High memory usage in seq2seq model

Zhujunnan · November 18, 2017, 3:23am

Hi,
I am running a seq2seq model, but it is quickly out of memory. I checked some related questions, some suggested to detech the hidden state. I want to ask if this way can affect calculation of NLL loss and BP. Or is there any way to help alleviate memory usage?

SimonW · November 18, 2017, 7:20am

Are you running your code on CPU, CUDA w/ cuDNN, or CUDA w/o cuDNN? Are you running our of GPU memory or CPU memory?

Zhujunnan · November 18, 2017, 7:21am

On CUDA 7.5, and I get out of GPU memory.

SimonW · November 18, 2017, 7:22am

What about cuDNN? What GPU model do you have?

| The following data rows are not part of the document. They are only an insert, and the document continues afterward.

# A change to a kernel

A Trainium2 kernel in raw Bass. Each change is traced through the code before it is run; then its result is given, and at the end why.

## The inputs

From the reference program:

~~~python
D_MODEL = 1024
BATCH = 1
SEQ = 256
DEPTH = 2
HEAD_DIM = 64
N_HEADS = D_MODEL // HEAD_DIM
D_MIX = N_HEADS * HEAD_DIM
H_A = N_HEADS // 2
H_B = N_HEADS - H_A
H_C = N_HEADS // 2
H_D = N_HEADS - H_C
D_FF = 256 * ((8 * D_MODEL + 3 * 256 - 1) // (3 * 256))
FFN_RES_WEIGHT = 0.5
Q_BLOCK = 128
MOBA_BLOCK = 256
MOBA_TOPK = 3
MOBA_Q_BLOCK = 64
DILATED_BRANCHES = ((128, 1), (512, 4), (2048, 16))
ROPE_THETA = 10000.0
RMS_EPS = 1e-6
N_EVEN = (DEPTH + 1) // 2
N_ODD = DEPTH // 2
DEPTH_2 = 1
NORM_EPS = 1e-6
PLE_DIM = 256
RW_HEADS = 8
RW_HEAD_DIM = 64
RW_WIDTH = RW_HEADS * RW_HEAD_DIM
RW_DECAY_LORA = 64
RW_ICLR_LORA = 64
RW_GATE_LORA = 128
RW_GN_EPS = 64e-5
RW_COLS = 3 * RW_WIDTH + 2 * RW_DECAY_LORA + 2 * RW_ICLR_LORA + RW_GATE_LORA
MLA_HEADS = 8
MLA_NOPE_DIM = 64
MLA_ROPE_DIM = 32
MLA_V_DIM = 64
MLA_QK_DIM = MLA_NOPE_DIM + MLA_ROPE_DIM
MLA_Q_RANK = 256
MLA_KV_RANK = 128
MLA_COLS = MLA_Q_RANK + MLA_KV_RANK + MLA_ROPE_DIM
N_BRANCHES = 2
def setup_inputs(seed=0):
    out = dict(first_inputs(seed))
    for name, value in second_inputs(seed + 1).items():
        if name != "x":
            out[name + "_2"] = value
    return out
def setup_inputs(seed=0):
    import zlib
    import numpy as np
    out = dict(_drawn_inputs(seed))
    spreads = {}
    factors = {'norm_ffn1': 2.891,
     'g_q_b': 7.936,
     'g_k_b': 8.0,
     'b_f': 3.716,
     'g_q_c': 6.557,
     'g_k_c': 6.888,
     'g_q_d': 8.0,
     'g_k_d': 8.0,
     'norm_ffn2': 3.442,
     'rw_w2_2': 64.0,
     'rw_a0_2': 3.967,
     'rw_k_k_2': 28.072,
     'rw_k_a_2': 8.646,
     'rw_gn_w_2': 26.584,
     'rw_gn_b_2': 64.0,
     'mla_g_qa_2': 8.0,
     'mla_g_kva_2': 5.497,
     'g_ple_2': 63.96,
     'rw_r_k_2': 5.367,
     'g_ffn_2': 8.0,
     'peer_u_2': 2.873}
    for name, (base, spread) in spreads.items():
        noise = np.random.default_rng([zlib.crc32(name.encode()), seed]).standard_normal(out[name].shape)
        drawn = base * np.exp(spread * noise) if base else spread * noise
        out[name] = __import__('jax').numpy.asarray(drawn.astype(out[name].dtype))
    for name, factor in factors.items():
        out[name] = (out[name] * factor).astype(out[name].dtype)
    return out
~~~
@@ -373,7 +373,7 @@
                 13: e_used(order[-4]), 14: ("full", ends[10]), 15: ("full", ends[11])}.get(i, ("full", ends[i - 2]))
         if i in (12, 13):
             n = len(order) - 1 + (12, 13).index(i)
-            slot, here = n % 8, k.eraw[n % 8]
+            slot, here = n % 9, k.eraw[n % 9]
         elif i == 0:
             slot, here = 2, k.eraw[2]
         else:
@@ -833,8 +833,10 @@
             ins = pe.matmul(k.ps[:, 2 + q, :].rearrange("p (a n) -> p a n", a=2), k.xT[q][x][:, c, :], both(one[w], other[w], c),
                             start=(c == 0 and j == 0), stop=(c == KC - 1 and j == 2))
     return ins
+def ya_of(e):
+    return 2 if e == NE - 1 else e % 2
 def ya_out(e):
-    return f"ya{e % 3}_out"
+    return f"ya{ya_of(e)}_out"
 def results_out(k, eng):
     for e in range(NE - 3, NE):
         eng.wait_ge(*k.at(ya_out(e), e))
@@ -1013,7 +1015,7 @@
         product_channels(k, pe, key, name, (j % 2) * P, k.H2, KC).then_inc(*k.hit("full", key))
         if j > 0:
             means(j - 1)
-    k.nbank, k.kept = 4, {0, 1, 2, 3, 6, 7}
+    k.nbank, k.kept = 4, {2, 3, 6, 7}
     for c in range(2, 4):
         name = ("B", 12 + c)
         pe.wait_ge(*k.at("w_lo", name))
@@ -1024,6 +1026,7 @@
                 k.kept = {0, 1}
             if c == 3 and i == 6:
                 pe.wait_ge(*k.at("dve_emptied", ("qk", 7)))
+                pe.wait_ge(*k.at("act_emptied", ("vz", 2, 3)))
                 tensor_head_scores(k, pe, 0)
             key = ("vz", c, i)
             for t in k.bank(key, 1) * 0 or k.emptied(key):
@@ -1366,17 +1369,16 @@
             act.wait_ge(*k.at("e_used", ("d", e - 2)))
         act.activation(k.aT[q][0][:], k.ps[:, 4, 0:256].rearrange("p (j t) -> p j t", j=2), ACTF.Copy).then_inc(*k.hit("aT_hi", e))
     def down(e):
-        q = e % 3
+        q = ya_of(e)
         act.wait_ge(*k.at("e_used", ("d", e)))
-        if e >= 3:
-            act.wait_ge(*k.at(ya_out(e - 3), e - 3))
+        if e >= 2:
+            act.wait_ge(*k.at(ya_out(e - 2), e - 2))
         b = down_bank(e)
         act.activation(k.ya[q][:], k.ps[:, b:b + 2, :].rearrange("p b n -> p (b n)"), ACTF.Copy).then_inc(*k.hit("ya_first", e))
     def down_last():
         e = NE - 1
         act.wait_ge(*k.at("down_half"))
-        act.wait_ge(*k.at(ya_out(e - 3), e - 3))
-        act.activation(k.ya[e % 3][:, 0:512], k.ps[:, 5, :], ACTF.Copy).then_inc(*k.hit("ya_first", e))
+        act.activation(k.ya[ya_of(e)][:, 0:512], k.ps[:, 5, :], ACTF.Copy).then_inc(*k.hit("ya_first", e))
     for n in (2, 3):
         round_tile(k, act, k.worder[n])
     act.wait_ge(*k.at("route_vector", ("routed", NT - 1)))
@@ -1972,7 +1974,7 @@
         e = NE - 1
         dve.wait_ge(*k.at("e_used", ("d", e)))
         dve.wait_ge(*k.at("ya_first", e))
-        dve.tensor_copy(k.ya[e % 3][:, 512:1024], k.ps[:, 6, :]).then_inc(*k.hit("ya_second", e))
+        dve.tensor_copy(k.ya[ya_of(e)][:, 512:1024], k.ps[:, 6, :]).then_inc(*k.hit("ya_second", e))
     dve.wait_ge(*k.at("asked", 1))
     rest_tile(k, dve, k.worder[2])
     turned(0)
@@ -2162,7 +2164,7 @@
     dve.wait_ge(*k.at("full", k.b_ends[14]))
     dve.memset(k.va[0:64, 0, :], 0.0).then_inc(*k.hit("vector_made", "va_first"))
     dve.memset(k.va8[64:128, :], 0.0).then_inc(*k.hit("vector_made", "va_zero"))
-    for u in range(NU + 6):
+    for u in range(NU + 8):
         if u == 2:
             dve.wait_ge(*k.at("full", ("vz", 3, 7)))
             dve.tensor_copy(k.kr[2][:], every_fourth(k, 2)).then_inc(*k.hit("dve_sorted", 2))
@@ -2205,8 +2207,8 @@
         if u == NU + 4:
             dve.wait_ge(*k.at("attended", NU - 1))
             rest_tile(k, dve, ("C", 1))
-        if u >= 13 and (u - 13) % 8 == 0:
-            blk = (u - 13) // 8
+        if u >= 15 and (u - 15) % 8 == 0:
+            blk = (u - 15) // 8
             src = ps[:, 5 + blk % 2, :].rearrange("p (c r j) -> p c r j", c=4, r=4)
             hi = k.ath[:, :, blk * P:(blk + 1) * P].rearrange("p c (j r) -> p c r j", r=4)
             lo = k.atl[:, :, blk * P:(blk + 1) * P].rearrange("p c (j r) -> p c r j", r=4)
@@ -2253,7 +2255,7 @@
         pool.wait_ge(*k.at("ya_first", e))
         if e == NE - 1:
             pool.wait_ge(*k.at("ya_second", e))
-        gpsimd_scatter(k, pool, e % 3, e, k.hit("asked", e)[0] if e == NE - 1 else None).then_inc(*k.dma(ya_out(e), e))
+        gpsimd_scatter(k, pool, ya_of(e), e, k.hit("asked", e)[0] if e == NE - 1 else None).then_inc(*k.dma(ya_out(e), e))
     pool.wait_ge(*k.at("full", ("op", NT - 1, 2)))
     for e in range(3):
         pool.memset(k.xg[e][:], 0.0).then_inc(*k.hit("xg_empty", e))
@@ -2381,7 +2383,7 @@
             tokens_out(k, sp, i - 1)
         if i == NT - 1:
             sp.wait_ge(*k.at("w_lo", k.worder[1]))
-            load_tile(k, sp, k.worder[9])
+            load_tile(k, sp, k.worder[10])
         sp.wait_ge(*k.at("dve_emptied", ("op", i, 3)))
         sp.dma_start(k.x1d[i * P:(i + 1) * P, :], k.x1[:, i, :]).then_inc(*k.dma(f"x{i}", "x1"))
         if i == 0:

Which RNN architecture are you using?

Zhujunnan · November 18, 2017, 7:32am

My cuDNN version is 5.0.5 and GPU is Titan X. I use bidirectional LSTM, and length of input text is one hundred.

SimonW · November 18, 2017, 4:49pm

Thanks for providing the information. That is weird. Assuming input dim and batch dim is not too big, this shouldn’t happen. Are you able to run one iteration? Or is the memory usage increasing each iteration?

Zhujunnan · November 19, 2017, 2:56am

It seems that reducing batch size can solve this problem. Maybe BPTT can help to reduce memory usage further.

SimonW · November 19, 2017, 3:48am

Okay, then it is likely that your model is just using that much memory.